Everyone loves stats, ok well – at least I do. I was doing some research with regards to package maintenance within the Debian distribution and since the results might be interesting for someone else – there we are.
On 19th of August 2011 there have been:
- 16935 unique source packages in Debian/sid
- 9977 packages with Vcs-* field in Debian/sid
- 6957 packages without a Vcs-* field in Debian/sid
Therefore ~59% of all packages in Debian/sid are officially managed with a version control system (VCS). Now, which VCS do those packages use?
- Svn: 4939
- Git: 4377
- Darcs: 284
- Bzr: 247
- Hg: 61
- Cvs: 31
- Arch: 28
- Mtn: 10
I’ve retrieved the numbers from the Ultimate Debian Database (UDD). Sadly there’s a bug in UDD regarding the Vcs-Type information, see #637524. Therefore I’ve extracted a list of 80 packages where a Vcs-Browser header is available but the Vcs-Type entry is empty in UDD. 29 packages of them are managed inside CVS but don’t appear as such in UDD, so I manually corrected the number for CVS in the numbers above. The remaining 51 packages have a Vcs-Browser field set but lack the according Vcs-* entry, some of them pointing to upstream VCS instead of the according Debian package repository, some of them result in 404 errors, etc. As a result I’ve reported bugs where applicable (#638466, #638468, #638469, #638470, #638471, #638472, #638474, #638475, #638476, #638477, #638479, #638482, #638486, #638488, #638493, #638497, #638501, #638475, #638475, #638502, #638503, #638505, #638506, #638508, #638509, #638510, #638511, #638512, #638513, #638516, #638518, #638519, #638520, #638522, #638523, #638524, #638525, #638526, #638527, #638528, #638529, #638530, #638516, #638531).
Disclaimer: I found Debian’s Statistics wiki page and Zack’s VCS usage stats after starting to play with my own stats. AFAICT Zack’s slightly higher numbers are the result of looking at multiple versions for the same source packages, as you’ll see when comparing numbers from UDD’s sources_uniq view (which I used) with either 1) UDD’s sources table, 2) source table count from projectb or 3) Package count from http://$DEBIAN_MIRROR/debian/dists/unstable/{main,contrib,non-free}/source/Sources.bz2.

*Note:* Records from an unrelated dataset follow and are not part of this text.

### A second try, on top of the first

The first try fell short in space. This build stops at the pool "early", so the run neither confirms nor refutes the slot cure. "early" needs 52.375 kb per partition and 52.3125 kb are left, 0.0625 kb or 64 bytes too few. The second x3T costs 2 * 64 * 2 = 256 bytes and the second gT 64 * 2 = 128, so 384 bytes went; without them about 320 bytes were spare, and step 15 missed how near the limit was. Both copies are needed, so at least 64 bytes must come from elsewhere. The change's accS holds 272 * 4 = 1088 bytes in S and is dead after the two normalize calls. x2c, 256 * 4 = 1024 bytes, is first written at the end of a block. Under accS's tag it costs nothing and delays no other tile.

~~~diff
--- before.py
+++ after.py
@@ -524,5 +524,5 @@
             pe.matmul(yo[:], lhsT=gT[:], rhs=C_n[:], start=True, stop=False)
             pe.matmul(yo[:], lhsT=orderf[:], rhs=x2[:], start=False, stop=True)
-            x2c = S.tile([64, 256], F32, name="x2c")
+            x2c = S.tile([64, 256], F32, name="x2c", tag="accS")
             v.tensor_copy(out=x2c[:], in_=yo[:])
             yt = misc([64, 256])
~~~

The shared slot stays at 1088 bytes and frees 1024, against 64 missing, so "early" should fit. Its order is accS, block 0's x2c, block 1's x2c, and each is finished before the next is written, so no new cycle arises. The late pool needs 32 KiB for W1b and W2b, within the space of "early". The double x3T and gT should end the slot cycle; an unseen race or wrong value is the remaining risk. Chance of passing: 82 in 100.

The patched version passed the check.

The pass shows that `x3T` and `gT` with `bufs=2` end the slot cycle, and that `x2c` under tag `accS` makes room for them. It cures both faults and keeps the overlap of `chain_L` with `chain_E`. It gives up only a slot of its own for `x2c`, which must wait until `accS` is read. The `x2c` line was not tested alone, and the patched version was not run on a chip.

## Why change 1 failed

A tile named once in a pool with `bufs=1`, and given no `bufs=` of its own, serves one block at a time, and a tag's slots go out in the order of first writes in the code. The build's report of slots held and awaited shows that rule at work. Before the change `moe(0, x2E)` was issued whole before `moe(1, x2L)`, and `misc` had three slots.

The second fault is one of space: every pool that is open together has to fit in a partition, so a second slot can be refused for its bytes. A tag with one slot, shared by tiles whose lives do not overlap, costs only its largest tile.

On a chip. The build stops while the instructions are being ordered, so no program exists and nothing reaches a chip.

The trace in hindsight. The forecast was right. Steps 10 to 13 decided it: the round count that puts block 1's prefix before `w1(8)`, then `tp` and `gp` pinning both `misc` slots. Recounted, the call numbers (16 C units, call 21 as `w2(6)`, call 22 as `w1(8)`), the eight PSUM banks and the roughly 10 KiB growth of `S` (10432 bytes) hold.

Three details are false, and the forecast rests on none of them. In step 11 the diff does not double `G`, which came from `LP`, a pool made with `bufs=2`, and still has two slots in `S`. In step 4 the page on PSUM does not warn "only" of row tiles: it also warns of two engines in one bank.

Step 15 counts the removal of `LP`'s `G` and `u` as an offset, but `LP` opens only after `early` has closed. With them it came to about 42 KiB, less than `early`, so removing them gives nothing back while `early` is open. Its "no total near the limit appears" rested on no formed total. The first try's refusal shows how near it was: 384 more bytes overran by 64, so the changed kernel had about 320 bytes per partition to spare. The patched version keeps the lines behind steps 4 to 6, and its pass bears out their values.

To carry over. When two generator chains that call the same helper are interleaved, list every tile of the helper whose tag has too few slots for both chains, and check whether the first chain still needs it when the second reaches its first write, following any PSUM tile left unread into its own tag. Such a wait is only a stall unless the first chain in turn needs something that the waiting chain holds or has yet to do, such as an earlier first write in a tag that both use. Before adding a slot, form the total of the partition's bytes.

Conclusion: 9316 packages are officially managed with Subversion and Git as of today, representing ~94% of the VCS managed packages. This means ~55% of all the Debian (source) packages are available through either a Git or Subversion repository – and that’s actually the number I was originally interested in.
Thanks to Alexander Wirt, Christian Hofstaedter, Gerfried Fuchs, Jörg Jaspert and Michael Renner for hints in forming up the final stats results.